Task:
Report the lines of the material that carry the string "ident".

Records to process:
····················
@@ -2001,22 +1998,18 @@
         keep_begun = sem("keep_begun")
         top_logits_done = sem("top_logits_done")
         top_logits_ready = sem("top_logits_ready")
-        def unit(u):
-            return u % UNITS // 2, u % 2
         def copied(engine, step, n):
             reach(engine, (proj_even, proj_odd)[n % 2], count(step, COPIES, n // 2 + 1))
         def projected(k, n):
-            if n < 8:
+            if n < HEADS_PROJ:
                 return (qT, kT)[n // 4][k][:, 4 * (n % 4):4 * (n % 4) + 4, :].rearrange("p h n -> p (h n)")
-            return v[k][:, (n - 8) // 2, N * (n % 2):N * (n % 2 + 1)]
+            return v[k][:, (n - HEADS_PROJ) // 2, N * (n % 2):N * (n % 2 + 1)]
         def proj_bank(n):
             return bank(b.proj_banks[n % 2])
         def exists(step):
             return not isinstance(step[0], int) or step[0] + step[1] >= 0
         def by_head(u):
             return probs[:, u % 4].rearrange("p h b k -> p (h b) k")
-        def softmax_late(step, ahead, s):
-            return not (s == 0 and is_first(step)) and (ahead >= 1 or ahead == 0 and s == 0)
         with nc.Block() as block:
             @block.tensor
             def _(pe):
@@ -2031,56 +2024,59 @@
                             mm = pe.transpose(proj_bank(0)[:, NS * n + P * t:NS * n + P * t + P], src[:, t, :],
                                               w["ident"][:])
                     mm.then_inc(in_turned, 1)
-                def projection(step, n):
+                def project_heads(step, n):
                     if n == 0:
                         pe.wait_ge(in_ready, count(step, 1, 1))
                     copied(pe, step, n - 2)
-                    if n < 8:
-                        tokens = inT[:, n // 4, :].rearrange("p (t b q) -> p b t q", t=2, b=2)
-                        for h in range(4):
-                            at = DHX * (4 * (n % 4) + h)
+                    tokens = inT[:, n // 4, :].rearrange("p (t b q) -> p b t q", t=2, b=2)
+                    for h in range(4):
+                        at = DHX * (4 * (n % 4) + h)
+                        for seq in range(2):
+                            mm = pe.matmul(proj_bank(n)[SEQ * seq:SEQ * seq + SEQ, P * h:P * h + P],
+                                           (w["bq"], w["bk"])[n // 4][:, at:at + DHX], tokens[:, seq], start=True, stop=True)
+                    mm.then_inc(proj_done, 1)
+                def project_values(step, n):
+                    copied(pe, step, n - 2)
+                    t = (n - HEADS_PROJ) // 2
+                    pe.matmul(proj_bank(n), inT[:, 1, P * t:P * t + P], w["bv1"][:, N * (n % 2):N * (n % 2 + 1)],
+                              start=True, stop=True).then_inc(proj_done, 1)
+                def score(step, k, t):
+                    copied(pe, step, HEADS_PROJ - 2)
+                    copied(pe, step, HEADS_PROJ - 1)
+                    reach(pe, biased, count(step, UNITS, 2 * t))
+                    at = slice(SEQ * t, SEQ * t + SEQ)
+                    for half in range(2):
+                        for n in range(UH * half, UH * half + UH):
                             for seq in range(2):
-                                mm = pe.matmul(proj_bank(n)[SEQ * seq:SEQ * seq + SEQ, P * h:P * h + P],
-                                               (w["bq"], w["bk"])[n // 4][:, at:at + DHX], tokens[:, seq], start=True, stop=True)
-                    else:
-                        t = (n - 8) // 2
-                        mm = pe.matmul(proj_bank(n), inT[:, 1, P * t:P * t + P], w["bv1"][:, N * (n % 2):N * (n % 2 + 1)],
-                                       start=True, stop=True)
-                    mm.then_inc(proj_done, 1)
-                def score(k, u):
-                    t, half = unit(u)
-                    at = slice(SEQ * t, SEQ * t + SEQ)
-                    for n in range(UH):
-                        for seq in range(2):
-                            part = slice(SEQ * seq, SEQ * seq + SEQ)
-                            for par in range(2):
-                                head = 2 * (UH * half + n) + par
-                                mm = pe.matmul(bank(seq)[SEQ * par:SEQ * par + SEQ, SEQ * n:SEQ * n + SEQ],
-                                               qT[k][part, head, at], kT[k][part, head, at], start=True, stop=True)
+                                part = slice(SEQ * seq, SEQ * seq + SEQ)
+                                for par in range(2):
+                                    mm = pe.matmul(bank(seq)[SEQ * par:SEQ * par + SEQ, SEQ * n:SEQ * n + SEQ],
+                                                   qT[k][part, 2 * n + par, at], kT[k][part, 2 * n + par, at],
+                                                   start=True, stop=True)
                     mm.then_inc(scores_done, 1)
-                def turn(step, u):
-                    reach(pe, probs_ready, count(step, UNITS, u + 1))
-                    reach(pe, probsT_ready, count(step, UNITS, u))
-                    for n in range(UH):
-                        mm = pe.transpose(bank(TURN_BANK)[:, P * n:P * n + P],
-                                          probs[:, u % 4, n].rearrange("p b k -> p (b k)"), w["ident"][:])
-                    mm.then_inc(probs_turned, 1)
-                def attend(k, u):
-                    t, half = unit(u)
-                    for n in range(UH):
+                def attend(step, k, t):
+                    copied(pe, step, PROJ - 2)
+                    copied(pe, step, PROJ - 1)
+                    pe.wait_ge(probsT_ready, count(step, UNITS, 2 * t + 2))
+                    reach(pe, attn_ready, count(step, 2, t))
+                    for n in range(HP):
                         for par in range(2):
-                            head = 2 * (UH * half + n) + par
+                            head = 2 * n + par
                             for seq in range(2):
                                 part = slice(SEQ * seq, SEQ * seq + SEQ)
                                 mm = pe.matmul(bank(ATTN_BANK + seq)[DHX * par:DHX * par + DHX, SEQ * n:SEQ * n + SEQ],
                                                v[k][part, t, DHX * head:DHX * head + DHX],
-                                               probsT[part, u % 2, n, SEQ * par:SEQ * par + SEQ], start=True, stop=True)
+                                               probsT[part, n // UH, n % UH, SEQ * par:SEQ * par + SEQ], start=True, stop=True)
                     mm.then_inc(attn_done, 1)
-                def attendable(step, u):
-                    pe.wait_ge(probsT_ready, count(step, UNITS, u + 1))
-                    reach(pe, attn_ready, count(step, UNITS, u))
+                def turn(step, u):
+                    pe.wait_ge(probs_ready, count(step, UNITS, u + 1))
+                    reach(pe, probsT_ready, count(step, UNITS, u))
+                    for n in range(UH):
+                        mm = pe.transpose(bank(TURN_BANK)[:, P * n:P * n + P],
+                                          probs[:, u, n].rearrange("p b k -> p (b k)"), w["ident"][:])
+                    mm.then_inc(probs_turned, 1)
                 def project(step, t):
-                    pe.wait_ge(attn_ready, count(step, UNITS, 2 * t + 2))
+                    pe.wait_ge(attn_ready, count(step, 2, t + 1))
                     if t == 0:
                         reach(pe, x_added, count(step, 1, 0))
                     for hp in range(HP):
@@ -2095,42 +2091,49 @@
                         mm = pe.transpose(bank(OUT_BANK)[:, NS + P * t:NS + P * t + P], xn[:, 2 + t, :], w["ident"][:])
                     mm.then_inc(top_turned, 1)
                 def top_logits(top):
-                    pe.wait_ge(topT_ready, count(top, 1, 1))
····················
Solved exercise:
                                               w["ident"][:])
-                                          probs[:, u % 4, n].rearrange("p b k -> p (b k)"), w["ident"][:])
+                                          probs[:, u, n].rearrange("p b k -> p (b k)"), w["ident"][:])
                         mm = pe.transpose(bank(OUT_BANK)[:, NS + P * t:NS + P * t + P], xn[:, 2 + t, :], w["ident"][:])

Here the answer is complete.